5-2. リスク対応計画:回避・転嫁・軽減・受容

リスクを分析して優先順位を決めたら、次のステップは具体的な「リスク対応計画(Risk Response Planning)」の策定です。リスクの種類や大きさに応じて、どのようなアクションを取るかをあらかじめ計画しておくことで、トラブル発生時の被害を軽減することができます。

「脅威(マイナスのリスク)」に対する4つの戦略

PMBOKガイドでは、脅威に対する代表的な戦略として以下の4つを定義しています。

対応戦略 定義 具体的なアクション例 プロジェクトへの影響
回避
(Avoid)
リスクの原因を取り除く、またはプロジェクト計画を変更して影響を回避すること。 ・「不慣れな新機能の開発を取りやめる(スコープ除外)」
・「台風の時期を避けて工事を1ヶ月後ろ倒しにする」
スコープの縮小やスケジュールの長期化など、計画に大きな影響を与えることが多いですが、最も確実な方法です。
転嫁(移転)
(Transfer)
リスクによる影響や責任を第三者(外部)に引き受けてもらうこと。リスクそのものは消えない。 ・「損害保険に加入する」
・「リスクの高い開発作業を、固定価格契約で外部ベンダーに外注する」
保険料や外注費用などの金銭的コストが発生する。
軽減(緩和)
(Mitigate)
リスクの発生確率、または発生時の影響度(被害)を許容範囲内まで下げるための予防措置を取ること。 ・「複雑なコードに対して、事前に自動テスト環境を構築する」
・「プロトタイプを作って事前検証する」
事前に対策コスト(適合コスト)がかかるが、不適合コストの増加を防ぐ戦略。
受容(受け入れ)
(Accept)
特別な予防措置は取らず、リスクを受け入れること。能動的受容(予備費を積んでおく)と受動的受容(何もしない)がある。 ・「発生確率が低いため、特別な対策は取らない」
・「発生時はコンティンジェンシー予備費から費用を出す」
事前コストはゼロだが、発生した場合は直接的なスケジュール遅延や追加コストを被る。

脅威への対応イメージ

各対応戦略がリスクに対してどのようなアプローチを取るかを可視化したものです。

回避 (Avoid) 障害物を迂回 確率・影響 = 0 転嫁 (Transfer) 保険・契約 他者へ移転 軽減 (Mitigate) 盾で防ぐ 確率・被害を低減 受容 (Accept) そのまま進む 予備費のみ確保
図 5-2:脅威に対する4つの主要な対応アプローチイメージ

「機会(プラスのリスク)」に対する4つの戦略

プロジェクトにメリットをもたらす「機会」に対しても、PMは適切なアプローチを計画します。

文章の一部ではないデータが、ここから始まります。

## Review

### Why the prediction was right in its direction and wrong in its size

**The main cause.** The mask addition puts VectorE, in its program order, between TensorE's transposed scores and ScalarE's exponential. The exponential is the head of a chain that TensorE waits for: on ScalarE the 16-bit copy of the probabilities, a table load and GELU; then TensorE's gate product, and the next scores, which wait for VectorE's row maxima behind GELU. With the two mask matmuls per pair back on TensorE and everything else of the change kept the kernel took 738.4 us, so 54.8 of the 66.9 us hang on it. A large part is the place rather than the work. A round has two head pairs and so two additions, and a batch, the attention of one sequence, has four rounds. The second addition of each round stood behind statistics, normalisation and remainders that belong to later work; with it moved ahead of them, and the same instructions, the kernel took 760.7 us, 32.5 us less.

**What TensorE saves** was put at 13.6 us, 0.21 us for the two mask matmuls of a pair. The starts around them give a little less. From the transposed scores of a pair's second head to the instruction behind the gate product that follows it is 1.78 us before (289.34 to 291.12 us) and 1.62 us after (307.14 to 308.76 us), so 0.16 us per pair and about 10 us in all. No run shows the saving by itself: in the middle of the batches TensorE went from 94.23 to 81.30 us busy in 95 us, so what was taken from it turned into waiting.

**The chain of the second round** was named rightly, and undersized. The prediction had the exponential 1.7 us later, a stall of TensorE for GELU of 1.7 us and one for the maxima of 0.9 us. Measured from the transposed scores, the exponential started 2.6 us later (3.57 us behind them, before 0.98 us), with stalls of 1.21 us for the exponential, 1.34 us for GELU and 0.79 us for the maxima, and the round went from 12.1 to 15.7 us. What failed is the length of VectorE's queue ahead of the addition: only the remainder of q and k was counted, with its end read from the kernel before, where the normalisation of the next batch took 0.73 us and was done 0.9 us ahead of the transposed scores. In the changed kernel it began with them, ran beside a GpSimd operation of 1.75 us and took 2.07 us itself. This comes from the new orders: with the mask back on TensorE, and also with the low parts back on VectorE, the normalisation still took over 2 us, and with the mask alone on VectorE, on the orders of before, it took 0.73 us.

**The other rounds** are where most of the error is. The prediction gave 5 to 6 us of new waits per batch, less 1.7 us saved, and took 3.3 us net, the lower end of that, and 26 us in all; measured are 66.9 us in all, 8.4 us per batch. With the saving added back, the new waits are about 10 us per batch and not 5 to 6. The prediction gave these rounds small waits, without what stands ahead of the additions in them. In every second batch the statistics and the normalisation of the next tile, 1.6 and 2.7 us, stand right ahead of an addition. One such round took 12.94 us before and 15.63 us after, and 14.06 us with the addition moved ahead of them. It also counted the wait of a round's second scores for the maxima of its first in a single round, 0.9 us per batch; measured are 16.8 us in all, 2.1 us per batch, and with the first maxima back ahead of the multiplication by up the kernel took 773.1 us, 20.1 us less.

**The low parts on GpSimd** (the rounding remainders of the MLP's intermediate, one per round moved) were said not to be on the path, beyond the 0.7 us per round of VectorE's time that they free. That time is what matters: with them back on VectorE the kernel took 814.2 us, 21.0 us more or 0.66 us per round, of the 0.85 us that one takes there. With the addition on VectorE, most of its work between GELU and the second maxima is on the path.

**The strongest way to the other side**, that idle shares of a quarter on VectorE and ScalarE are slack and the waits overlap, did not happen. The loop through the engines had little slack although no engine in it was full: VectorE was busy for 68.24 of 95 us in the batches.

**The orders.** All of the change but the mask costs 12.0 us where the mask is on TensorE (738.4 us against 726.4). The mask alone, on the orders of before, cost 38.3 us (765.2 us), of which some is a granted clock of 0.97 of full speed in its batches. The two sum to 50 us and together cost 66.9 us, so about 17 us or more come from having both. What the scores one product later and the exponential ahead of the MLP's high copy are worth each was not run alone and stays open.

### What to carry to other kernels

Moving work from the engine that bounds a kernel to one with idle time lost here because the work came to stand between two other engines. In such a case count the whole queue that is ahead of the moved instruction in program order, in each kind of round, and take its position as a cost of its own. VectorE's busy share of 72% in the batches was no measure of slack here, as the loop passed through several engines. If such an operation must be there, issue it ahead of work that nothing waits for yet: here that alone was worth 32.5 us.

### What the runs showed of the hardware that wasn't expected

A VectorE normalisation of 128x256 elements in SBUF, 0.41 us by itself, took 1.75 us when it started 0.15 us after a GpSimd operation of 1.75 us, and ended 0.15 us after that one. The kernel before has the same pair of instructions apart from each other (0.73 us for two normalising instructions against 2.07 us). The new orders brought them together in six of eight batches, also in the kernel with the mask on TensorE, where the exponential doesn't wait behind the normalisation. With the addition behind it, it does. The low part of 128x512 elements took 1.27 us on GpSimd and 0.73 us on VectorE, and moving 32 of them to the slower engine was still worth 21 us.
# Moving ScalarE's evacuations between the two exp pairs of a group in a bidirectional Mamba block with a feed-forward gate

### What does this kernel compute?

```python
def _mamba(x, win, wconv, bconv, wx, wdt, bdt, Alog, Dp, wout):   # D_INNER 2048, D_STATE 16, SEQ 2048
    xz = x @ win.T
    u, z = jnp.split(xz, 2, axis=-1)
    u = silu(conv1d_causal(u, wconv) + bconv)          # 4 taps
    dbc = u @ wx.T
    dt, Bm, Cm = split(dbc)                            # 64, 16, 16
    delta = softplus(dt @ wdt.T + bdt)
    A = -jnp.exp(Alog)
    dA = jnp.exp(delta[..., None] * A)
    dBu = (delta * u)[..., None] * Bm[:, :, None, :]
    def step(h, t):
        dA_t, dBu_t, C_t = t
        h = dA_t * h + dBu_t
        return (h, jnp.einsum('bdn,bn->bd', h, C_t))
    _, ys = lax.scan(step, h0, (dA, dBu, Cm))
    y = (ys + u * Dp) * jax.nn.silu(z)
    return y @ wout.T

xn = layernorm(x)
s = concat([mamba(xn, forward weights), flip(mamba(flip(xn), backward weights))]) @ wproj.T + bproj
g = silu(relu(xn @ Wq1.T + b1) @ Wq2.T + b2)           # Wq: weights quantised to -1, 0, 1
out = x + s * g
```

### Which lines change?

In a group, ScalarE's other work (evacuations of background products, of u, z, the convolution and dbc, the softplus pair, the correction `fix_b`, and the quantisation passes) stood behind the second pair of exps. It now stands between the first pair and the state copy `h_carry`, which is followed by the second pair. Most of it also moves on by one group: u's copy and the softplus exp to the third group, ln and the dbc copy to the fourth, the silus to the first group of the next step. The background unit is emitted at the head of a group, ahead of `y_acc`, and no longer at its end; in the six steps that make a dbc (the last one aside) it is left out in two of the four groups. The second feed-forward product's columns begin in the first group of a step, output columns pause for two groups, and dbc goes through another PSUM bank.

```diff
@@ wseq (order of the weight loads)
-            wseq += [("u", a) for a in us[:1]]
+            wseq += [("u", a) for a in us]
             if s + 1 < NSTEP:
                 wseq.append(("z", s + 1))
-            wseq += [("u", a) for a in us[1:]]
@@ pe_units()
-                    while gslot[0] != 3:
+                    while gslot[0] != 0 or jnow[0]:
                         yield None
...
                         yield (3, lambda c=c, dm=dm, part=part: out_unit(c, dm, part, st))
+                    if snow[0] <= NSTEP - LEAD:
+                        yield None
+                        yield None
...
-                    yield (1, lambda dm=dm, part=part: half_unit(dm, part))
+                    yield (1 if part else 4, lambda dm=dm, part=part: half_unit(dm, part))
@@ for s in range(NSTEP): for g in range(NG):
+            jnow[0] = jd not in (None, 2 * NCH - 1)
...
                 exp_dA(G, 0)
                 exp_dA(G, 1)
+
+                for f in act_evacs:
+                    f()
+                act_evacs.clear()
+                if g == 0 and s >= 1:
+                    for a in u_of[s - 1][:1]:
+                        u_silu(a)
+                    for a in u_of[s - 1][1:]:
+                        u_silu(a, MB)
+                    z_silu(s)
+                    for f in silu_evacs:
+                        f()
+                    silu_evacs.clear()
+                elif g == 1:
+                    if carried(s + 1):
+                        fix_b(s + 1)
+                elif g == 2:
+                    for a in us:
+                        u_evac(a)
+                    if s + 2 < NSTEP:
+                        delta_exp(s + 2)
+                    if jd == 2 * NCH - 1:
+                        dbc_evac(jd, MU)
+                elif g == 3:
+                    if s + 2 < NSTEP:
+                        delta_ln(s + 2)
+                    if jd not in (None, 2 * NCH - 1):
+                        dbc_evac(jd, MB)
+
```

  1. 活用 (Exploit): 機会が確実に実現するよう積極的に行動すること(例:最も優秀な開発者をアサインして、工期短縮を確実にする)。
  2. 共有 (Share): 機会をより活かせる第三者と手を組むこと(例:自社だけで対応できない入札について、他社と共同JVを結成して受注確率を高める)。
  3. 強化 (Enhance): 機会の発生確率や影響度を高めるための対策を打つこと(例:事前にインフラを増強しておき、キャンペーン時のアクセス増加による売上向上の機会を強化する)。
  4. 受容 (Accept): 機会に対して能動的なアクションは取らず、発生した場合にはその恩恵を受け入れること。